Dealing with the Prideful Employee

employees leadership Aug 21, 2019

The other evening I was involved in an “intervention” or counseling session with a fellow physician. Complaints were raised by nursing staff regarding his demeanor and type of communication he has with them. Technically, he’s a good physician, very well-read, and does a good job of caring for his patients. However, he continually has “run-in’s” with the support staff. This was the topic we were addressing at this particular meeting.

As we began to discuss the events, his body language shouted “I’m right. Everyone else is wrong.” The tone and tenor of his voice were coated with pride. Why am I here? I don’t deserve this. I’m the best in the group. He had a hard time displaying any empathy towards the nurses. “I’m sorry they received the message that way," was his typical reply. Suffice it to say, but his attitude was impairing the progress of the meeting.

A few of the members of the meeting wanted to continue and discuss methods of improving his relationships with the support staff. I, however, did not because of the prideful demeanor he was displaying. Pride is a horrible attribute to possess. It blinds you. It hurts you.

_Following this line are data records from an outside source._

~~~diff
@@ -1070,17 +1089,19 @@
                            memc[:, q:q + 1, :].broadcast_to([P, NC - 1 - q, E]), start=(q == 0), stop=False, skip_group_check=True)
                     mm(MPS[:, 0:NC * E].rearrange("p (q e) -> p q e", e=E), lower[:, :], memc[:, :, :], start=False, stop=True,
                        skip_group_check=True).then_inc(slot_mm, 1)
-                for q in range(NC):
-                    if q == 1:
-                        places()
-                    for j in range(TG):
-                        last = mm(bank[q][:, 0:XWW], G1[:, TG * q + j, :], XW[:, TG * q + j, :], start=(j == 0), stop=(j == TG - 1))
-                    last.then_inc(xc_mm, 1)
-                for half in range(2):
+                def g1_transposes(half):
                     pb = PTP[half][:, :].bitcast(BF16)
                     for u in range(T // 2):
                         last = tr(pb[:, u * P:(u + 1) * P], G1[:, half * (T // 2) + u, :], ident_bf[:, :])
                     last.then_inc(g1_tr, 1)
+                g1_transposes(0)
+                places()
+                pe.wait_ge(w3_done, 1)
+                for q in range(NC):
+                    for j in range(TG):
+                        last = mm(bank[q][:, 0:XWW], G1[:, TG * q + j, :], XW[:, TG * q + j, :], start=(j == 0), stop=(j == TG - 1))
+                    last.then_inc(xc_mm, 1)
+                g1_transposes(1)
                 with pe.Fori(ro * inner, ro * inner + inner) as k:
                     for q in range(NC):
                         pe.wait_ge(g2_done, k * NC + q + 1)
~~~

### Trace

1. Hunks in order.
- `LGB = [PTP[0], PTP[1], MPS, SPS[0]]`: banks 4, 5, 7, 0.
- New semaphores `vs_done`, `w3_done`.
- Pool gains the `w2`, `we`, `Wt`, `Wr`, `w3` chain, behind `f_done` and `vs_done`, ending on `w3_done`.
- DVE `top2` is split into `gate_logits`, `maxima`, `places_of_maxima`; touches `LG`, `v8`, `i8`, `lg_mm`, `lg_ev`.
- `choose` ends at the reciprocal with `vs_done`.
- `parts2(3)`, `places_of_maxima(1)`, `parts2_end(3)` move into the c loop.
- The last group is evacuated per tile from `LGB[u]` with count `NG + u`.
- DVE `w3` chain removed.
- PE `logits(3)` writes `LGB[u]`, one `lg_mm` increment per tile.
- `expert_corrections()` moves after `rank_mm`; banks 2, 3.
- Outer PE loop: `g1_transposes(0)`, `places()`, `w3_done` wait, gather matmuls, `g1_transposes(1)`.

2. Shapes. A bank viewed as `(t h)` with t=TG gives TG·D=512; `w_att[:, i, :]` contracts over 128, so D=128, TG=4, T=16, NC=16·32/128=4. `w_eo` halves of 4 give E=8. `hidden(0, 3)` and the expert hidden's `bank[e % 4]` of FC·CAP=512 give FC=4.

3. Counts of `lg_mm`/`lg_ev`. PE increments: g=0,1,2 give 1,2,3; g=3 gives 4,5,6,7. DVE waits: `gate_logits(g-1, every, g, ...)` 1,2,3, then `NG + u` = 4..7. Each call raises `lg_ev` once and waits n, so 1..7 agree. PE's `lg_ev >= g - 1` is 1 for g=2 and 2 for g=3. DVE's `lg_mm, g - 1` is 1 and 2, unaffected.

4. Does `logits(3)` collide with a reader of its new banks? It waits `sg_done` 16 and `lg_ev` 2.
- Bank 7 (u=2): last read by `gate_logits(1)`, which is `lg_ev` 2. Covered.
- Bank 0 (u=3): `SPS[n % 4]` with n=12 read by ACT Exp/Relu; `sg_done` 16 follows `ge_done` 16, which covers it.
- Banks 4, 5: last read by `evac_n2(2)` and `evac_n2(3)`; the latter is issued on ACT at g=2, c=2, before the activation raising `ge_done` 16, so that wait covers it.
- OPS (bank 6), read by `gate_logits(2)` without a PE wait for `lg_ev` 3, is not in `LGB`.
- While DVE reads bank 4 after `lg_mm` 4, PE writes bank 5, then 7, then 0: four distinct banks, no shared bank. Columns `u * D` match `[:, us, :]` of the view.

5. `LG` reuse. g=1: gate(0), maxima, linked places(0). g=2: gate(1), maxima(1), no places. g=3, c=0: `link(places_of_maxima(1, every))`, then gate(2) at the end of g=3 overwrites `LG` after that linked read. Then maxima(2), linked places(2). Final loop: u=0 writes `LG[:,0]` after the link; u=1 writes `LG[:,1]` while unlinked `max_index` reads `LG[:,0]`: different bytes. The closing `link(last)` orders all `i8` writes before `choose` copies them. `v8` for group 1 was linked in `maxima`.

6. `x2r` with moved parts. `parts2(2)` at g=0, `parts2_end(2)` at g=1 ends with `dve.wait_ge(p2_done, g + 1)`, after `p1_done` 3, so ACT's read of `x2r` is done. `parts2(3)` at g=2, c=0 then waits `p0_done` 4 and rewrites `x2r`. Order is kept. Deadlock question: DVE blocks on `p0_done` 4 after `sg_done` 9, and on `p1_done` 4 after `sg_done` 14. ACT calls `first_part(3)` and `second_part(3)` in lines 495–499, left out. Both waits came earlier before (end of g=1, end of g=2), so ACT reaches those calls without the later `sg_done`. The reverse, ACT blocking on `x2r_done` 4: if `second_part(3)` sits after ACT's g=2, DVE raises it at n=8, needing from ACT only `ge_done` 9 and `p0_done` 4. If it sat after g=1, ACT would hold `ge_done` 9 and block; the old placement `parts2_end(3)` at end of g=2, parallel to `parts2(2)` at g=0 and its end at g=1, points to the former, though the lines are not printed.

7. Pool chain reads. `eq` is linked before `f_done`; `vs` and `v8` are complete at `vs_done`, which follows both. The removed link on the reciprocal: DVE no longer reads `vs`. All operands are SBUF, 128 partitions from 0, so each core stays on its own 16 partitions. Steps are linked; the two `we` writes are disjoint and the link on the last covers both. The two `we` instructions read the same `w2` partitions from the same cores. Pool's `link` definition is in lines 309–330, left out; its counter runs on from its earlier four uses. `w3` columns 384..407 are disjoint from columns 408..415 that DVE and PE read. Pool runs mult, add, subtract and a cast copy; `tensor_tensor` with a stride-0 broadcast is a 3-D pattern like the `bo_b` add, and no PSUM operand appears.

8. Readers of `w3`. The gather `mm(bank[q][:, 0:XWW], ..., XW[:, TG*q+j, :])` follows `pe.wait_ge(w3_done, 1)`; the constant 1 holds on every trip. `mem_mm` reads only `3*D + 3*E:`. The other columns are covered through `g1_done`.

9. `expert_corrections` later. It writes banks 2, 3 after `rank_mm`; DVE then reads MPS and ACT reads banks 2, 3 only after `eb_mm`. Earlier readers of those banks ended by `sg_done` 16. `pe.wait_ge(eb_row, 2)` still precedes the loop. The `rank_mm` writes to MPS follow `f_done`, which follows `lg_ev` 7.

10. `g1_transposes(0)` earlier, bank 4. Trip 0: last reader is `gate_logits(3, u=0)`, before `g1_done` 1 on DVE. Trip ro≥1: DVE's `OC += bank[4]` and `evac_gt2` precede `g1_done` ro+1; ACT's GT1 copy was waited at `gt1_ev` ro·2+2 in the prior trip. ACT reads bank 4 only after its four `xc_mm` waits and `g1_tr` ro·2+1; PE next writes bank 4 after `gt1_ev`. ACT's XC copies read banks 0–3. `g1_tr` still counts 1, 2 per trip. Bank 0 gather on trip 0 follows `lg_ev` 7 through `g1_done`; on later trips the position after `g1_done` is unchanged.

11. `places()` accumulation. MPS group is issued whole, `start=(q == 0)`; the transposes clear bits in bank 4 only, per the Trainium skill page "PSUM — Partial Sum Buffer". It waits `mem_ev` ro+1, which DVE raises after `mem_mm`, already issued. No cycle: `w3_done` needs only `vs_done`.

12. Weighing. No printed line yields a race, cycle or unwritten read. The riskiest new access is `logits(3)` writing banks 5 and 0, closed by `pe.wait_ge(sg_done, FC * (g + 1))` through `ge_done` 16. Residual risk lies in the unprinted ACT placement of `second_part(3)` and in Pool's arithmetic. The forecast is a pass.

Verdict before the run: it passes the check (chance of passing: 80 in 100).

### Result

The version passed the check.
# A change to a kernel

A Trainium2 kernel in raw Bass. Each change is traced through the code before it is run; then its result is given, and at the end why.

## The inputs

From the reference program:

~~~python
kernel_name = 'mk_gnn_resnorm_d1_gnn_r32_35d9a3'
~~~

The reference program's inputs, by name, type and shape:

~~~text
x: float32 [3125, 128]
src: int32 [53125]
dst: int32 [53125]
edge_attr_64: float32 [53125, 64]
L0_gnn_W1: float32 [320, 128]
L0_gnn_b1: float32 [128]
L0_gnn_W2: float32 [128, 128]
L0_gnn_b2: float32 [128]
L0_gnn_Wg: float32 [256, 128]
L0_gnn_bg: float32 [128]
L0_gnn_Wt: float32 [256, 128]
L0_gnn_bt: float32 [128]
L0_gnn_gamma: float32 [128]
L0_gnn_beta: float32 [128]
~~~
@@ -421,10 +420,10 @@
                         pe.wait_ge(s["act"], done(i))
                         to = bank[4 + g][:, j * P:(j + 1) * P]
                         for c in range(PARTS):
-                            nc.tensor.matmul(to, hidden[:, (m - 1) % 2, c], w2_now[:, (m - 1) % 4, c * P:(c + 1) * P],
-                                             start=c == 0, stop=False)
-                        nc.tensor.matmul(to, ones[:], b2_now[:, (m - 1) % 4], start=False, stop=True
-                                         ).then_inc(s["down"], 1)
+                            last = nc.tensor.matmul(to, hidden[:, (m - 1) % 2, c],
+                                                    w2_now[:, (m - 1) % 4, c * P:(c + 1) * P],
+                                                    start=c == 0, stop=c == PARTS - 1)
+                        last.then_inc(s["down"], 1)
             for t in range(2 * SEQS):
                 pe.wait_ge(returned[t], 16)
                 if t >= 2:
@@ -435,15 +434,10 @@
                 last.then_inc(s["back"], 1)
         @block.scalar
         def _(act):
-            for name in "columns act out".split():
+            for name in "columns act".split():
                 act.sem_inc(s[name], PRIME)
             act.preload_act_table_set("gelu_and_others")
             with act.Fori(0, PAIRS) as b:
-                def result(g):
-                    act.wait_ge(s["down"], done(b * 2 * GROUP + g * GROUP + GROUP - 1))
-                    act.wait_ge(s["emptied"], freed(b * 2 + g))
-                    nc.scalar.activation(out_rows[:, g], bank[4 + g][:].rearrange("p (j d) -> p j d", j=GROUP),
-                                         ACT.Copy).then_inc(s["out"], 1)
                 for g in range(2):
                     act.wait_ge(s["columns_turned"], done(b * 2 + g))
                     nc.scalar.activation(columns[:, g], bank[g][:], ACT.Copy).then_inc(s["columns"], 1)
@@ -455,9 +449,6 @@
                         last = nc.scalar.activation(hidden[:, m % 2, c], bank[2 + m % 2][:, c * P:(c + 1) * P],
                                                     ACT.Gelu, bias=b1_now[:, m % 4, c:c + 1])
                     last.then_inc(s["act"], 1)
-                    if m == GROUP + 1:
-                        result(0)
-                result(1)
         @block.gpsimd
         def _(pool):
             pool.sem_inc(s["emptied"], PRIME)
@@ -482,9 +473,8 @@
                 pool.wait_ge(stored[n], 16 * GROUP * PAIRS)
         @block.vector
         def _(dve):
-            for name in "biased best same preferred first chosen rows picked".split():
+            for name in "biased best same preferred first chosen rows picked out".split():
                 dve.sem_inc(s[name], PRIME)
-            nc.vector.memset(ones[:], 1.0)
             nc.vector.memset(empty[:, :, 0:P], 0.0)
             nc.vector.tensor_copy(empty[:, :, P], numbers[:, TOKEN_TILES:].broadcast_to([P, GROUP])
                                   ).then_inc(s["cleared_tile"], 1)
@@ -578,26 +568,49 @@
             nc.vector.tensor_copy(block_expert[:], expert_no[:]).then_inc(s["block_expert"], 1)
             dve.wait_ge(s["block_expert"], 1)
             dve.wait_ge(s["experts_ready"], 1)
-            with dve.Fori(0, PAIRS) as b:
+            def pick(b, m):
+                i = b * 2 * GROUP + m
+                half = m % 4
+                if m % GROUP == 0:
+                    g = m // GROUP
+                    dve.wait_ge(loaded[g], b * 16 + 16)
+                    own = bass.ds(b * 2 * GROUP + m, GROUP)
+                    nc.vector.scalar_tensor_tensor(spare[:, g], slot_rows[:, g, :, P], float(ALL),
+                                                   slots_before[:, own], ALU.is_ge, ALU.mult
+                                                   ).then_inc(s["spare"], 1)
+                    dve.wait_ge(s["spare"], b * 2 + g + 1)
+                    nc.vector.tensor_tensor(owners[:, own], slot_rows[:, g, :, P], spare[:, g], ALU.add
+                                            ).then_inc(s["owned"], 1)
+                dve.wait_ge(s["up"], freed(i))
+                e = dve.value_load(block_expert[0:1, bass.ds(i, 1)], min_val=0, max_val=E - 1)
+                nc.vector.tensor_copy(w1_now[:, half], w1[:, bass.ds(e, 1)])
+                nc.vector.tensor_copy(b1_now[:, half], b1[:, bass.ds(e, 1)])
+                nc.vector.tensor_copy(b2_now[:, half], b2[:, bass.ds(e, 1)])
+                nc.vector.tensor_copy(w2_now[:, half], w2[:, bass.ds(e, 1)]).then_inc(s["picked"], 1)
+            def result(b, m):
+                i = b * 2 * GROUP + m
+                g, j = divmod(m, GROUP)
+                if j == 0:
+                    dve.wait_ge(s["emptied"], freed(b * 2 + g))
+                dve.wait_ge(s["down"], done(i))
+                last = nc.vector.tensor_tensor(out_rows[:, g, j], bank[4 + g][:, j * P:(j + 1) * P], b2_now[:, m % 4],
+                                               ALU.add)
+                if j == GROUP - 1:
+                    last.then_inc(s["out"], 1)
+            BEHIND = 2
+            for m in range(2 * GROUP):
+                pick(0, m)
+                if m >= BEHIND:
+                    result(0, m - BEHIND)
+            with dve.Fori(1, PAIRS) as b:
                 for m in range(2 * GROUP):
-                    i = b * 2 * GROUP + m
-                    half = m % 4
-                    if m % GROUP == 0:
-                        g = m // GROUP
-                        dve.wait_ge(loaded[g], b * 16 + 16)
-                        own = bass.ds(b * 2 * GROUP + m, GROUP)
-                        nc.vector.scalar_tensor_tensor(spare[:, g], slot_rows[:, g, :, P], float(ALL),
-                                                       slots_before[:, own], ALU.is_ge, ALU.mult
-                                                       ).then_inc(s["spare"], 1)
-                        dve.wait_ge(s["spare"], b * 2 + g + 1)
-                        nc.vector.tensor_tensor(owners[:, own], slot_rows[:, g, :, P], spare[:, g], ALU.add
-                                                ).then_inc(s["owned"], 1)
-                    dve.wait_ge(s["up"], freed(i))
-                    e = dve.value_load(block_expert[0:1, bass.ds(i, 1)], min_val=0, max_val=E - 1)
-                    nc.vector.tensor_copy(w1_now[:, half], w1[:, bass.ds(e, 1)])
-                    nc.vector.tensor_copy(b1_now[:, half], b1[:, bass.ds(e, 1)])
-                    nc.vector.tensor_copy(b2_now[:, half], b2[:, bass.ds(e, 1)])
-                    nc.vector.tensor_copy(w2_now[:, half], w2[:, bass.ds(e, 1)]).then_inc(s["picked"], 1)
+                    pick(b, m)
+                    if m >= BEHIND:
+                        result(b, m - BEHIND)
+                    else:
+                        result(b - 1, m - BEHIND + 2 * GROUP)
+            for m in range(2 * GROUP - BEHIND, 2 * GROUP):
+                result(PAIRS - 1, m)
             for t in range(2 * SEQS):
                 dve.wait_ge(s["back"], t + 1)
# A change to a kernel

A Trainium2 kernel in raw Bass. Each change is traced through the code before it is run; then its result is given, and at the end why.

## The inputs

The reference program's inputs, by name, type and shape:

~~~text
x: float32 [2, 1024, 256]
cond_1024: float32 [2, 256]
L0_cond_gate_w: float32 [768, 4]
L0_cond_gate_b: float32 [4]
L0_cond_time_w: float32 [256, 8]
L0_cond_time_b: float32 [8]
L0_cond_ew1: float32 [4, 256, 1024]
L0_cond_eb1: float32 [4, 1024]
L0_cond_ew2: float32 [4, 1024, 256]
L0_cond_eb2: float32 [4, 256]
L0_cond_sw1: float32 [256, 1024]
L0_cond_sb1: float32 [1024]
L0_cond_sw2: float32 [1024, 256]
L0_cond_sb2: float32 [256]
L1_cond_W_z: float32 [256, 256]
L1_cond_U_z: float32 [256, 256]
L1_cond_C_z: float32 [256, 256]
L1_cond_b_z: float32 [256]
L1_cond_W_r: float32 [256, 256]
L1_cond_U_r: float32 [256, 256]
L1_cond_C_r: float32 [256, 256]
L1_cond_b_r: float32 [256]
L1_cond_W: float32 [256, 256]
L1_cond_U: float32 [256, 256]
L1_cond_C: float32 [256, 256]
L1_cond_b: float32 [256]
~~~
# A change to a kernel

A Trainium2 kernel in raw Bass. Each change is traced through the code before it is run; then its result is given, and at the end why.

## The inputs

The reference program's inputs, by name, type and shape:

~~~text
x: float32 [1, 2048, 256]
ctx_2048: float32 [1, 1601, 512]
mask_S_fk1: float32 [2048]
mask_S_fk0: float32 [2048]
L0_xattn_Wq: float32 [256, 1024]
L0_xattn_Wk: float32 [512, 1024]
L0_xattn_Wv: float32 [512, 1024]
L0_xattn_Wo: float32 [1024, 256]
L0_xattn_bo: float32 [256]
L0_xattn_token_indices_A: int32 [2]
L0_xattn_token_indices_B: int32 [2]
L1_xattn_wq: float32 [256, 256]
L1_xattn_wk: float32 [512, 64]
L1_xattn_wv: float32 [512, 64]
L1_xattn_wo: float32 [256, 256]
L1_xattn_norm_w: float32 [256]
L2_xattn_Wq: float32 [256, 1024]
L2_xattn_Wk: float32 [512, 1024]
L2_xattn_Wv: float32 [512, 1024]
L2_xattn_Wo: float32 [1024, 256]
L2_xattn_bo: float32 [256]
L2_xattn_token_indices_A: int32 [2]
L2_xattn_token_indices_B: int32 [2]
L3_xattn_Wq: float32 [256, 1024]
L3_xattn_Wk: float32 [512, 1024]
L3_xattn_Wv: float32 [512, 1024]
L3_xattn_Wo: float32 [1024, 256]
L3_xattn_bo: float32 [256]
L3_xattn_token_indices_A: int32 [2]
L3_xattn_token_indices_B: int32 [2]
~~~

How to Deal with the Prideful Person

  1. Don’t use the direct assault method with them. Prideful people have one characteristic that impairs them from hearing your message - pride. They won’t listen and they are likely waiting for a fight. Remember, they think they are always right. Any data or argument you offer will be seen as an attack and an opportunity for them to prove you wrong. Their pride keeps them from being open-minded. You will have to approach them from the side. They will be looking for a debate, you will need to do something different.
  2. Ask questions instead. Asking good questions is something I learned from my old mentor Jim Camp. Asking good questions is great to bring down the defense of someone who is prepared for an argument. Questions will get you off the you attack, they counter-attack mode. Before you sit down with them, craft some good opened questions. Folks with pride have deficits in their personal insight. Their ego prevents them from seeing their world differently. Craft your questions to help them view the situation from a different angle. They won’t see it coming and will drop their defenses to deal with the unanticipated tactic.
  3. Develop their pain. Listen to what they are saying and how they say things. Another great technique to get a prideful person to open up and lower their defenses is to mirror their behavior. Chris Voss in his book Never Split the Difference has some great tips on how to effectively mirror. In it he suggests using the Jedi mindtrick. Merely repeat the few important words they have just said. This will prompt them to continue to talk and reveal more information, thus giving you greater insight into their world. As you begin to understand how they think and feel, you’ll be better informed as to the best method of changing their behavior.
  4. Dump your baggage. Check your own personal feelings at the door. You may not like the prideful person, but leave those emotions outside the meeting. If you do like the individual, leave those positive feelings outside as well. Do your best to avoid allowing your emotions to sway you one way or another. Recognize how your bias might influence your confrontation and counseling. Finally, if you ever think the prideful person is a necessary team member, that your business “can’t live without them”, dump that feeling fast. Understand what you want and need as a leader. You want a solid cohesive team that functions well together at all times. You need team players. If their behavior prevents you from attaining what you want and need, then perhaps they shouldn’t be on the team.
  5. Be willing to let go. Ultimately, you cannot change anyone who refuses to change. Remember, their behavior and actions are preceded and determined by their thoughts and feelings. To change their behavior, you must somehow change their mindset and attitude. Changing someone else’s attitude and mindset is infinitely more difficult than changing your own. How much success have you had in changing your own? How much easier do you think getting someone else to change will be? Set up a plan and milestones of progress. If you don’t see the desired change in behavior, then you must be willing to let them go.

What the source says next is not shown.